Logging everything is expensive and produces noise that obscures real signals. The pragmatic split:

  • Always log: DDL (schema changes), role/permission changes, writes to sensitive tables (customers, payments, audit_log), failed connection attempts.
  • Sometimes log: reads from sensitive tables, especially during audit-relevant time windows.
  • Rarely log at scale: every read of every table. Too much data, low signal.

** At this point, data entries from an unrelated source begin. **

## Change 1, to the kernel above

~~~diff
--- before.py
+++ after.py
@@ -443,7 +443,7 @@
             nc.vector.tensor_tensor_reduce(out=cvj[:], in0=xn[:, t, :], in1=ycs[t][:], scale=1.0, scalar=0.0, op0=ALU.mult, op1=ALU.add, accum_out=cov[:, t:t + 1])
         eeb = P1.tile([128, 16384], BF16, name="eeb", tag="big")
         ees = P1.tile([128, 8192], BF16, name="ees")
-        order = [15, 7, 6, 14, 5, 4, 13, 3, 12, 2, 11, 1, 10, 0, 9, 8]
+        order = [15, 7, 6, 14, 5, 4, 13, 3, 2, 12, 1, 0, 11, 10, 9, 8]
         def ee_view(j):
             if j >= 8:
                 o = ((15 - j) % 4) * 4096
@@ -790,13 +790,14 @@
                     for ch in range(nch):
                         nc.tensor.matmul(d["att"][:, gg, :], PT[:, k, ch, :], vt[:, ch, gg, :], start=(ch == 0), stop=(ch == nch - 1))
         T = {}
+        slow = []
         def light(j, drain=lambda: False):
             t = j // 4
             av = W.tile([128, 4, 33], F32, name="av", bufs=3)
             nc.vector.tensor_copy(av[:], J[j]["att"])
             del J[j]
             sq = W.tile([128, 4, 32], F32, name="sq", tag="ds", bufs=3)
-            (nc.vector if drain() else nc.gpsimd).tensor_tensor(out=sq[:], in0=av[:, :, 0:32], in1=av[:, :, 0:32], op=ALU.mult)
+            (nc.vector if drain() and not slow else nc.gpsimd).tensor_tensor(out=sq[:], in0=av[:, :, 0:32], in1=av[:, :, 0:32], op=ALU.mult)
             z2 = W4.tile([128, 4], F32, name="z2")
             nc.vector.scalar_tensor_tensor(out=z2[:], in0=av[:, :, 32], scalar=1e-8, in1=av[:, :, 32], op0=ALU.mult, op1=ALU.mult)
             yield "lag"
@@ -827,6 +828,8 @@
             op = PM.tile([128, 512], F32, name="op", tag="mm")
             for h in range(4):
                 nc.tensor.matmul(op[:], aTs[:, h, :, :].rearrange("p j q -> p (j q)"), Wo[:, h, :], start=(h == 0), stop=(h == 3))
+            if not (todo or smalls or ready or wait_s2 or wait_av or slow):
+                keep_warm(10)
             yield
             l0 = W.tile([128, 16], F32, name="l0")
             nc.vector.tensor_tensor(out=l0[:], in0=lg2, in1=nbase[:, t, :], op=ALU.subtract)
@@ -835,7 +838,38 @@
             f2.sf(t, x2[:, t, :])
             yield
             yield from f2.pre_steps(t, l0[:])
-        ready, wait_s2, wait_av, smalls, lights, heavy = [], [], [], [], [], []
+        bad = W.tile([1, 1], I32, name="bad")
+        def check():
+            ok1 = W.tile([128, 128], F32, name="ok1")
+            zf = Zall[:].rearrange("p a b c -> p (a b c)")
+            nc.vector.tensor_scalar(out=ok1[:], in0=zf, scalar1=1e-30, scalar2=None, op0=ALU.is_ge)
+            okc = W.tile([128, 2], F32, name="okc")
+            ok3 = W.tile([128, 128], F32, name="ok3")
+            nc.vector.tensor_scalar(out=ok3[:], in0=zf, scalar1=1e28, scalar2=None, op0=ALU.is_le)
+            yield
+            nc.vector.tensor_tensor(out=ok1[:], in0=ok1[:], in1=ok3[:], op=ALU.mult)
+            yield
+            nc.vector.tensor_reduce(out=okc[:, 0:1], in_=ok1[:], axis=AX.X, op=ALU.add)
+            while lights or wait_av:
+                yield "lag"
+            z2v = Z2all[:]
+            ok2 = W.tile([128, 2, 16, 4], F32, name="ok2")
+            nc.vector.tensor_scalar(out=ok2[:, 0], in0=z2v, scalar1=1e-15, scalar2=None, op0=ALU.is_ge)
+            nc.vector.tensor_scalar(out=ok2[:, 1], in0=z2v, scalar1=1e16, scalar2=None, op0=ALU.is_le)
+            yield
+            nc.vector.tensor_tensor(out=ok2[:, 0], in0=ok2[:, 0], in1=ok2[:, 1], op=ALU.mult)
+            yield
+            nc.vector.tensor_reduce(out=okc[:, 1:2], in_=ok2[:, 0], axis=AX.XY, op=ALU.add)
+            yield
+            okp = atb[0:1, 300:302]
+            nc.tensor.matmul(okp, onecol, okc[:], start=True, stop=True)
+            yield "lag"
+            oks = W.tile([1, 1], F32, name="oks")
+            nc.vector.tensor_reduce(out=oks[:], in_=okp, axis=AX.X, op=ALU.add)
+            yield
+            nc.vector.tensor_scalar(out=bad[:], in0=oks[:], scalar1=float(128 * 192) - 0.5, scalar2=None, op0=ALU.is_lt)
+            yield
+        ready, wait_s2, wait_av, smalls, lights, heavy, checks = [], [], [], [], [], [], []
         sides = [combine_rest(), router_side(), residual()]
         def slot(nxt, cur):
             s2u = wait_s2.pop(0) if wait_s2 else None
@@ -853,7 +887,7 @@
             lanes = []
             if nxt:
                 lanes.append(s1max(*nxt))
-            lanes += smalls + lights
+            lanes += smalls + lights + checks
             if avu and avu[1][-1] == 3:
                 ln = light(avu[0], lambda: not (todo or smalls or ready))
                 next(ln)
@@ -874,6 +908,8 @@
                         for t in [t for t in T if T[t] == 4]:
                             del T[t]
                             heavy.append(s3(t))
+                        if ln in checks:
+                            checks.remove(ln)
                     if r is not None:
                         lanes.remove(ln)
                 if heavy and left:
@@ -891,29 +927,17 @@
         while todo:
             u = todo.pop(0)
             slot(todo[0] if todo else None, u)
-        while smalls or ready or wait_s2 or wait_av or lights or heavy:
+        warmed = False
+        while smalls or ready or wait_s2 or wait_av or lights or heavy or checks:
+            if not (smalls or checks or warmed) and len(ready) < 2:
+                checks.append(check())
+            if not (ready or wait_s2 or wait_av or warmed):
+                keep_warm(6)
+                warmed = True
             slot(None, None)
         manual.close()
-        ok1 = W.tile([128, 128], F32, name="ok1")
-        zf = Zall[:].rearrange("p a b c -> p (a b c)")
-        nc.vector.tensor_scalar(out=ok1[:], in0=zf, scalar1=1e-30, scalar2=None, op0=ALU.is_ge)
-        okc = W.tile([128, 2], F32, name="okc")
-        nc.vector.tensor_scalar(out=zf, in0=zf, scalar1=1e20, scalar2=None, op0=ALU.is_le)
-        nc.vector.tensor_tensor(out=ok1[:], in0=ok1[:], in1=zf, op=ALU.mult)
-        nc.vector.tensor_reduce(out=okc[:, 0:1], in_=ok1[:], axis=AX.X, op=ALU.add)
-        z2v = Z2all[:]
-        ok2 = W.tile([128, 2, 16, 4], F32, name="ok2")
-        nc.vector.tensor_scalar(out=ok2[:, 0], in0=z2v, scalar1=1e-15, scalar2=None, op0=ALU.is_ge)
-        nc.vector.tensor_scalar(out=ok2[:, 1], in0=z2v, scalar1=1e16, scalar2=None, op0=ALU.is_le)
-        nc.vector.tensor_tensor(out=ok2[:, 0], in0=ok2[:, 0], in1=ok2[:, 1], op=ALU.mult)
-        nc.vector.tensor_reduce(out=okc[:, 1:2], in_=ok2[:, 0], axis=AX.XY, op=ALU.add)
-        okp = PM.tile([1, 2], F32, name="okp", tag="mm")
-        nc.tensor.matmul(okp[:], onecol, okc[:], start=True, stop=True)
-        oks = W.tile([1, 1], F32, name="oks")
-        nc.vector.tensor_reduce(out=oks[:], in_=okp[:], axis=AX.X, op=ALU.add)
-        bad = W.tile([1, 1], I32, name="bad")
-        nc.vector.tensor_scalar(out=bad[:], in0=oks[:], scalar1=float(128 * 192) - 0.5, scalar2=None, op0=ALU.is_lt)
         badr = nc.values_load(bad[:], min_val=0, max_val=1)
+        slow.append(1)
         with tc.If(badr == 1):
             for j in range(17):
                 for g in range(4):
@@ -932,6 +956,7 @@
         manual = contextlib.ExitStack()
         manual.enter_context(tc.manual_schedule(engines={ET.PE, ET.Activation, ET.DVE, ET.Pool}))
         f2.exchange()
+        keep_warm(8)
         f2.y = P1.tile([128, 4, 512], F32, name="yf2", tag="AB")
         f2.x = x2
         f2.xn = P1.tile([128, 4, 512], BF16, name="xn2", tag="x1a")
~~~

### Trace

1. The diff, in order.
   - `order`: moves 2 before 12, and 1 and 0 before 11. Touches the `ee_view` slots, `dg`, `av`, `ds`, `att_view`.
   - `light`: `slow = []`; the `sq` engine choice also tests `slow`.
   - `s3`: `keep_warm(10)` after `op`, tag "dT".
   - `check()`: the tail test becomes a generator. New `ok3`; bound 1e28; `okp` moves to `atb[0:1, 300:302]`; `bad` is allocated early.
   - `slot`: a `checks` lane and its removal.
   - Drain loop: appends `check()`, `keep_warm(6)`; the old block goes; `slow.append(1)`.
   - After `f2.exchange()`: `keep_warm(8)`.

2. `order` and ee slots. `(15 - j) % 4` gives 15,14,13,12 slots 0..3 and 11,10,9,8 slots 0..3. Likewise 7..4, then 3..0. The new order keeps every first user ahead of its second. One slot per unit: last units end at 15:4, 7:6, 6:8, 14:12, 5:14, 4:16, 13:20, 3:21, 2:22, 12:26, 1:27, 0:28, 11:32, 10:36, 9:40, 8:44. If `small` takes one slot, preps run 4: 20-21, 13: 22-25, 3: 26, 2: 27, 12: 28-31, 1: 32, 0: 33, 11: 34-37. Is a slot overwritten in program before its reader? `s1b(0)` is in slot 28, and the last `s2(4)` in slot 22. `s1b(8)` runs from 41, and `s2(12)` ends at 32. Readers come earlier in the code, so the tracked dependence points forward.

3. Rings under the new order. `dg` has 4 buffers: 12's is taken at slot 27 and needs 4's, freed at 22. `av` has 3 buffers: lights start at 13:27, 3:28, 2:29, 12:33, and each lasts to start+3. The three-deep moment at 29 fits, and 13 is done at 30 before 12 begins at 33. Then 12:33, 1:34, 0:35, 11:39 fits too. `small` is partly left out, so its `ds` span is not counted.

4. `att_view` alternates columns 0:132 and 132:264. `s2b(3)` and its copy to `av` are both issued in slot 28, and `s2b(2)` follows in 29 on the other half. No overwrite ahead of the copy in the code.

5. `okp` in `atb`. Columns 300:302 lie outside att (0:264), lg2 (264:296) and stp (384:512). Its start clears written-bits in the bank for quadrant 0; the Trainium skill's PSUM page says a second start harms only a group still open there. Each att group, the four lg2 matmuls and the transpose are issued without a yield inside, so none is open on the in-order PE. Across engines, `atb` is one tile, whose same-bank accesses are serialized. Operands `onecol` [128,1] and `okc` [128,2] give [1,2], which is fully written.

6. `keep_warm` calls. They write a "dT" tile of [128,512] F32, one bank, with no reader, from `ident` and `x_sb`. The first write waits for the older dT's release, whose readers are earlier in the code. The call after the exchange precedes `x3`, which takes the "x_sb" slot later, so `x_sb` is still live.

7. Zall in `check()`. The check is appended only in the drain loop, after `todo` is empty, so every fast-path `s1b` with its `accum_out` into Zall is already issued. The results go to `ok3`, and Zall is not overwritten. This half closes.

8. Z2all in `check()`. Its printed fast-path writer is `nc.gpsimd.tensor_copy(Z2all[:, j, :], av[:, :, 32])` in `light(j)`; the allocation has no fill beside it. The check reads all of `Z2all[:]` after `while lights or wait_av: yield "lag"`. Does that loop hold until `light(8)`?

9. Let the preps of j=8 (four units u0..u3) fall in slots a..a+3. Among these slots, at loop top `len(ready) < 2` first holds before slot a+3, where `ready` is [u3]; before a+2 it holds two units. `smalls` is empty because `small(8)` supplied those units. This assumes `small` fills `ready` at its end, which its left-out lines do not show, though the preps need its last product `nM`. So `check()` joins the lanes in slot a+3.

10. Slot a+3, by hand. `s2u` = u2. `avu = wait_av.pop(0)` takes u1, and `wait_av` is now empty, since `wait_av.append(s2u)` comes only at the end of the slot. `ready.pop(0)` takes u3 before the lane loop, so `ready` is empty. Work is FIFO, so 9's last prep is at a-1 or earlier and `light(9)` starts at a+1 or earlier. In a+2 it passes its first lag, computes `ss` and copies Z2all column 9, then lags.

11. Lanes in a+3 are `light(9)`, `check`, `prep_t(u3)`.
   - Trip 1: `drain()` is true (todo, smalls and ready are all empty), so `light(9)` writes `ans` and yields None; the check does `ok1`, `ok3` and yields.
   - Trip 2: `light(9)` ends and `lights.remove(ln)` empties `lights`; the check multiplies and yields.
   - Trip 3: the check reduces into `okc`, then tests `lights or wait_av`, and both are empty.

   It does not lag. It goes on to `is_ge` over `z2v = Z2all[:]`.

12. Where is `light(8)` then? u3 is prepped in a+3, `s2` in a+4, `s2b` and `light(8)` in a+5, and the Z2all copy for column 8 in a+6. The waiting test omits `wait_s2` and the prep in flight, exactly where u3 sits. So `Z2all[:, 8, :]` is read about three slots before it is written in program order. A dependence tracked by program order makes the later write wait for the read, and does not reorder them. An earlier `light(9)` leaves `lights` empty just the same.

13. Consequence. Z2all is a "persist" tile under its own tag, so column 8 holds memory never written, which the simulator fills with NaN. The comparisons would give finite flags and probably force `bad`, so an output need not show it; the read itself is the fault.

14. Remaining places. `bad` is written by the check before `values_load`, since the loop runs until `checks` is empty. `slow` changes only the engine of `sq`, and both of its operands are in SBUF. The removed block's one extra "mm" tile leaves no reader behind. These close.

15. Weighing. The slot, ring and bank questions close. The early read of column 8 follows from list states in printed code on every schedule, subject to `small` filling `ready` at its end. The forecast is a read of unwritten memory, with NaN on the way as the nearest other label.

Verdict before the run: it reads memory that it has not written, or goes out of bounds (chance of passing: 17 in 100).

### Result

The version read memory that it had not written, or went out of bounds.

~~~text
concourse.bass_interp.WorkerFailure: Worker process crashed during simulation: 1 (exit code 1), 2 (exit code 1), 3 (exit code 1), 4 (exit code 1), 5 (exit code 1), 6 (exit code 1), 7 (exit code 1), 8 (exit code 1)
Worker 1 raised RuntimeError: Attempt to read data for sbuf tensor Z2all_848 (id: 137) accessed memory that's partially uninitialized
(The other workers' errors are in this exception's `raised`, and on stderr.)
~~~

The middle category — reads from sensitive tables — is where most teams have to make decisions. Logging every SELECT on customers produces a lot of data; the value is the ability to answer "who read this PII when."

Application-level audit columns

For application-side audit context (which user, which IP, which feature), pgaudit alone is not enough. The application should set per-session GUCs:

-- Application sets these on every connection check-out
SET LOCAL app.user_id = '12345';
SET LOCAL app.session_id = 'abc-def';
SET LOCAL app.client_ip = '10.0.0.5';

A trigger on sensitive tables captures these values into an audit table:

CREATE TABLE customer_access_log (
  id BIGSERIAL PRIMARY KEY,
  accessed_at TIMESTAMPTZ DEFAULT now(),
  customer_id BIGINT,
  app_user_id TEXT,
  app_session_id TEXT,
  app_client_ip TEXT,
  db_user TEXT,
  query TEXT
);

CREATE OR REPLACE FUNCTION log_customer_access()
RETURNS TRIGGER AS $$
BEGIN
  INSERT INTO customer_access_log (
    customer_id, app_user_id, app_session_id, app_client_ip, db_user, query
  ) VALUES (
    NEW.id,
    current_setting('app.user_id', true),
    current_setting('app.session_id', true),
    current_setting('app.client_ip', true),
    current_user,
    current_query()
  );
  RETURN NEW;
END;
$$ LANGUAGE plpgsql;

CREATE TRIGGER log_customer_select
BEFORE INSERT OR UPDATE ON customers
FOR EACH ROW EXECUTE FUNCTION log_customer_access();

This logs WRITES to customers with full application context. For SELECT logging, pgaudit is the tool — Postgres triggers do not fire on SELECT.

Common audit queries

The queries auditors actually want:

-- Who accessed customer 47 in the last 90 days?
SELECT app_user_id, accessed_at, query
FROM customer_access_log
WHERE customer_id = 47
  AND accessed_at > now() - interval '90 days'
ORDER BY accessed_at DESC;

-- Top 10 users by sensitive-table access volume
SELECT app_user_id, count(*)
FROM customer_access_log
WHERE accessed_at > now() - interval '30 days'
GROUP BY app_user_id
ORDER BY count(*) DESC
LIMIT 10;

-- Off-hours access (e.g., outside 9am-6pm)
SELECT app_user_id, accessed_at, query
FROM customer_access_log
WHERE accessed_at > now() - interval '7 days'
  AND extract(hour FROM accessed_at) NOT BETWEEN 9 AND 18
ORDER BY accessed_at DESC;

These are the questions you cannot answer without auditing in place.

What I commit to

For any production database with sensitive data:

  1. pgaudit installed, configured to log DDL, role changes, and writes globally.
  2. Sensitive tables logged for reads in addition.
  3. Application sets per-session GUCs on every connection.
  4. Audit triggers on sensitive tables capture these GUCs.
  5. Logs forwarded to SIEM with appropriate retention (typically 1-7 years for compliance).
  6. Quarterly audit-query review to confirm the data answers the questions.

This is several days of setup. Once done, audit responses become queries instead of investigations.